Before MacGregor P, Fernando, Twomey JJ


The appellant appeals against her conviction by the Supreme Court for contempt of court and the sentence of 7 days imprisonment imposed on her on 4 July 2011 by the trial judge who heard an application filed by her to stay the execution of the judgment given by the same trial judge, in respect of matrimonial property in Divorce case No 152 of 2006, where she was the petitioner.

She seeks by way of relief to set aside the sentence of imprisonment passed on her on 4 of July 2011.

The grounds of appeal are:

  1. The Honourable Judge erred in law in his finding of a contempt of court as against the appellant, ie that the evidence, facts and circumstances did not divulge or lead to such a finding in law.

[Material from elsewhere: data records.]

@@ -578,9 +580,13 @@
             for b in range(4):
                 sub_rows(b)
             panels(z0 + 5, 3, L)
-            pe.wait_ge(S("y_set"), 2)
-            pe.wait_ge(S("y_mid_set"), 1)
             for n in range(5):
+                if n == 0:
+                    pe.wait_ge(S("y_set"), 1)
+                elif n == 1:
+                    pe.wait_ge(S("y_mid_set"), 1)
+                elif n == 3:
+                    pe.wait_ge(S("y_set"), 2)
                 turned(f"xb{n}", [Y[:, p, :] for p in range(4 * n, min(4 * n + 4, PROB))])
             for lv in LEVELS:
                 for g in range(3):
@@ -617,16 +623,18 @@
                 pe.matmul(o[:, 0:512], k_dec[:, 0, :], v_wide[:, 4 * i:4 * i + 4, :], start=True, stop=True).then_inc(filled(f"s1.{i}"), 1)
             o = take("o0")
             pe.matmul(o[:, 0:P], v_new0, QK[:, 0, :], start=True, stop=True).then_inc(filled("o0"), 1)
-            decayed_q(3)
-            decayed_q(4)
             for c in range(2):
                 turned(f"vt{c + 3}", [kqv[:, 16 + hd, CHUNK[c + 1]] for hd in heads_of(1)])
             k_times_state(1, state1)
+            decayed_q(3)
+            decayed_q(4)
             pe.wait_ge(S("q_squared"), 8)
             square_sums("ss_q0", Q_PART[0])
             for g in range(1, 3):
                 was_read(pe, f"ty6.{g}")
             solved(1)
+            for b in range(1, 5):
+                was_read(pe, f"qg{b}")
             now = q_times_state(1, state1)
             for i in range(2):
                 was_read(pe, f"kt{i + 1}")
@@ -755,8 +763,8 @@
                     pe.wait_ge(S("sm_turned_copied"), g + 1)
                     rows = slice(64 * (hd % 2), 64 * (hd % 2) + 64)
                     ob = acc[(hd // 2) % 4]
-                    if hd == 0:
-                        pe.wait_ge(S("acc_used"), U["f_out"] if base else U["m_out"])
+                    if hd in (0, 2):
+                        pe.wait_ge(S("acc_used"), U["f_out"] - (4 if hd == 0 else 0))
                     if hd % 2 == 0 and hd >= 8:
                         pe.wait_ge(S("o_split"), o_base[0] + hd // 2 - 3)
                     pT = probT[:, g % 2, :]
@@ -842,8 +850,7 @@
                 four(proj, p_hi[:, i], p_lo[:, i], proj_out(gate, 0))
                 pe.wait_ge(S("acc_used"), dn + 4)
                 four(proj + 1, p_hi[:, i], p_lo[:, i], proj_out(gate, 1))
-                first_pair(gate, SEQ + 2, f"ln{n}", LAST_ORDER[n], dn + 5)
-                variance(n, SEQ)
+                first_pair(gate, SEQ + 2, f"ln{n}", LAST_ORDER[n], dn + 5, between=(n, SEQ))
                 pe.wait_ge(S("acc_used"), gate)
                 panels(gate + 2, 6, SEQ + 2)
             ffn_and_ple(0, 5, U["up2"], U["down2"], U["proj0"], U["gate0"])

  2. The Honourable Judge erred in law in failing to follow appropriate procedures, legal principles, the rules of natural justice and the appellant’s fundamental and constitutional rights.

  3. The Honourable Judge erred in principle in sentencing the appellant to 7 days imprisonment on the facts and circumstances.

When the application for a stay of execution of the judgment of the Supreme Court came up before it on 16 June 2011 it had been adjourned to 1 July for filing of defence.

The application for a stay of execution of the judgment had thereafter come up before the Supreme Court on 4 July 2011. It appears from a discussion between the trial judge and counsel for the respondent to the application that the file was not before the Court although the case was cause listed for 1 July 2011. Presumably it was for this reason that the case had come up before the Court on 4 July 2011.

When it came up before the Court, the trial judge had inquired as to what the case was about. After a few queries by the trial judge in regard to the documents filed in the case the trial judge had remarked: “We must have this because that lady insulted me all the time.” [emphasis by us]

We have thought it necessary to record the proceedings before the Court on 4 July, verbatim, from the time the trial judge made the remark referred to above.

Court: Do you know that and it is a contempt of court.

Mr Gabriel (Counsel, who appeared for the appellant on 4 July before the Supreme Court): Yes.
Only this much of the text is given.